Hij blijft haar hand vasthouden - dat doet haar goed, heeft ze gezegd - hij schikt de kussens terecht; hij

[171:]

wuift haar koelte toe, hij is dan toch niet zoo geheel onbruikbaar als die anderen schijnen te meenen…
Maar hoe maakt weldra zijn verontwaardiging jegens "die anderen," voor dankbaarheid plaats.
"Kasian! kasian," roept de zoo zwaar miskende moeder Broks en met de teederheid eener moeder en de handigheid van eene oude baker steunt en helpt ze; soms loopt ze iets omver, of trapt ze iemand op de voeten; ook schijnt ze een onweerstaanbare behoefte te hebben om ieder in de handen te knijpen, maar telkens weer klinkt haar bemoedigend: kasian! telkens vat ze haar taak weer op…
Ook den dokter dien hij straks een ongevoelig monster schold, had hij nu wel willen omhelzen, als hij ziet hoe zacht en geduldig hij is, als hij hem de zweetdruppelen van het voorhoofd ziet wisschen, om van tijd tot tijd, bevangen door een plotselinge vrees voor beroerte aan zijn das te trekken, of naar buiten te vliegen in wilde vaart…

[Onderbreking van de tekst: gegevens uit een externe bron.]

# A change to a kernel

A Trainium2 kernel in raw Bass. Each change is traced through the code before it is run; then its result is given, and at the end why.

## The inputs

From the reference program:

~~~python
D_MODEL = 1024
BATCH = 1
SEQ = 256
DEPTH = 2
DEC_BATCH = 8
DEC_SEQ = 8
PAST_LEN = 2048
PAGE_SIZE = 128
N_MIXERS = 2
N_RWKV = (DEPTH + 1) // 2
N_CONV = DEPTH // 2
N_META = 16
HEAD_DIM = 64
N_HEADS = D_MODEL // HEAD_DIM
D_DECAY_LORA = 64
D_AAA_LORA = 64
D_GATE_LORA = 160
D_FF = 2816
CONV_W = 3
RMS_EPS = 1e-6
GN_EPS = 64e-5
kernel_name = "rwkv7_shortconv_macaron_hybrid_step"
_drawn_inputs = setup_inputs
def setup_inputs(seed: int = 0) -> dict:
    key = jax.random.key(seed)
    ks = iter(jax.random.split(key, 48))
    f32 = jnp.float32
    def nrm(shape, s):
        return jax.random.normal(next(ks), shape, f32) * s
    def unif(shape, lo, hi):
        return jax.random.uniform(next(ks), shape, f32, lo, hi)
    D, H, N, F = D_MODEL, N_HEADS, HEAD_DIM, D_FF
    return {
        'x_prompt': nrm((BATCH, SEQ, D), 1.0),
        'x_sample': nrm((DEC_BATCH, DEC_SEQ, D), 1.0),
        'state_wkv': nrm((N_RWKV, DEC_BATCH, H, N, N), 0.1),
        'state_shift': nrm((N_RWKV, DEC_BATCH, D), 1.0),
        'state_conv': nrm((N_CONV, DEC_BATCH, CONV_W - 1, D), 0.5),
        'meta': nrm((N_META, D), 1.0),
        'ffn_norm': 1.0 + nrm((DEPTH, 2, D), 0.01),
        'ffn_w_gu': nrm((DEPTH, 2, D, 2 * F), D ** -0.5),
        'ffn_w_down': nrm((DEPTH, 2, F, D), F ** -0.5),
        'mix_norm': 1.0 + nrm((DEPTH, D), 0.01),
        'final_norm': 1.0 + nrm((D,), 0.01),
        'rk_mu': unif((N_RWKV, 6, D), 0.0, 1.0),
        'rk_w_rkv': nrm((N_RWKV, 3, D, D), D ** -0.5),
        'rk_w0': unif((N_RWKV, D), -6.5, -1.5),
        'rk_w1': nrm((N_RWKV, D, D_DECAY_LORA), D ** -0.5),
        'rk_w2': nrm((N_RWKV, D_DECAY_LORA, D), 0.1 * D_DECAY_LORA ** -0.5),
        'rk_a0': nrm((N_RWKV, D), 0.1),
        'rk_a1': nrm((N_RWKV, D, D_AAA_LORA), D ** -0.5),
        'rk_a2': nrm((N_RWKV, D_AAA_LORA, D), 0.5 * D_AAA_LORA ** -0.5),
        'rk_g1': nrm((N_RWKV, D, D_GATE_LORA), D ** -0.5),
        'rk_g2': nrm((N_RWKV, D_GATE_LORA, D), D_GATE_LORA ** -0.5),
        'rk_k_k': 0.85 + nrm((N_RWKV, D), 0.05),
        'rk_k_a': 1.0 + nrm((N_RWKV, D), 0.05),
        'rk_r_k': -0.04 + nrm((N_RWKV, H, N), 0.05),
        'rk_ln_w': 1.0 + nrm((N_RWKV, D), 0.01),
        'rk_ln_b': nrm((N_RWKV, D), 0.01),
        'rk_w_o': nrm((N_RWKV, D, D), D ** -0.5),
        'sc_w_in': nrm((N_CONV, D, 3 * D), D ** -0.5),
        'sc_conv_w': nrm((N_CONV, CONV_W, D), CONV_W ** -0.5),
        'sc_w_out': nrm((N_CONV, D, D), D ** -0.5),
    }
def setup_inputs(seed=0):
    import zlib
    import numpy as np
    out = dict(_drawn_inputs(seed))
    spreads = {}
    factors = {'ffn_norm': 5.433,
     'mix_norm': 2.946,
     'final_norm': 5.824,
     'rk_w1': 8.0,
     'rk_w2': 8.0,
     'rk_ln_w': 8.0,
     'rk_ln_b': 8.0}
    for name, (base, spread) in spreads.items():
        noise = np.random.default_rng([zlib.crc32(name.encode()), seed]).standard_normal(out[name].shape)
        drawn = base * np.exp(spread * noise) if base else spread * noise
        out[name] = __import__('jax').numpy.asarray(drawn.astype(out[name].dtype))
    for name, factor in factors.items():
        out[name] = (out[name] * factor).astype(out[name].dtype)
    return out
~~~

Daar klinkt een kreet, een kreet, die in ieder ander oogenblik een wanklank zou genoemd worden, die nu al de aanwezigen in de ooren klinkt als hemelsche muziek.
"O God!... Dora!" En dan wordt er geen geluid meer vernomen.
Want, er is op deze aarde één gevoel te groot, te rijk, te heilig, dan dat er woorden voor zouden gevonden worden in eenige taal; 't is het gevoel, dat nu de borst doorstroomt van den gelukkige die zich luid snikkend heeft neergeworpen voor de sponde, waarop zijn kind rust in de armen zijner gade.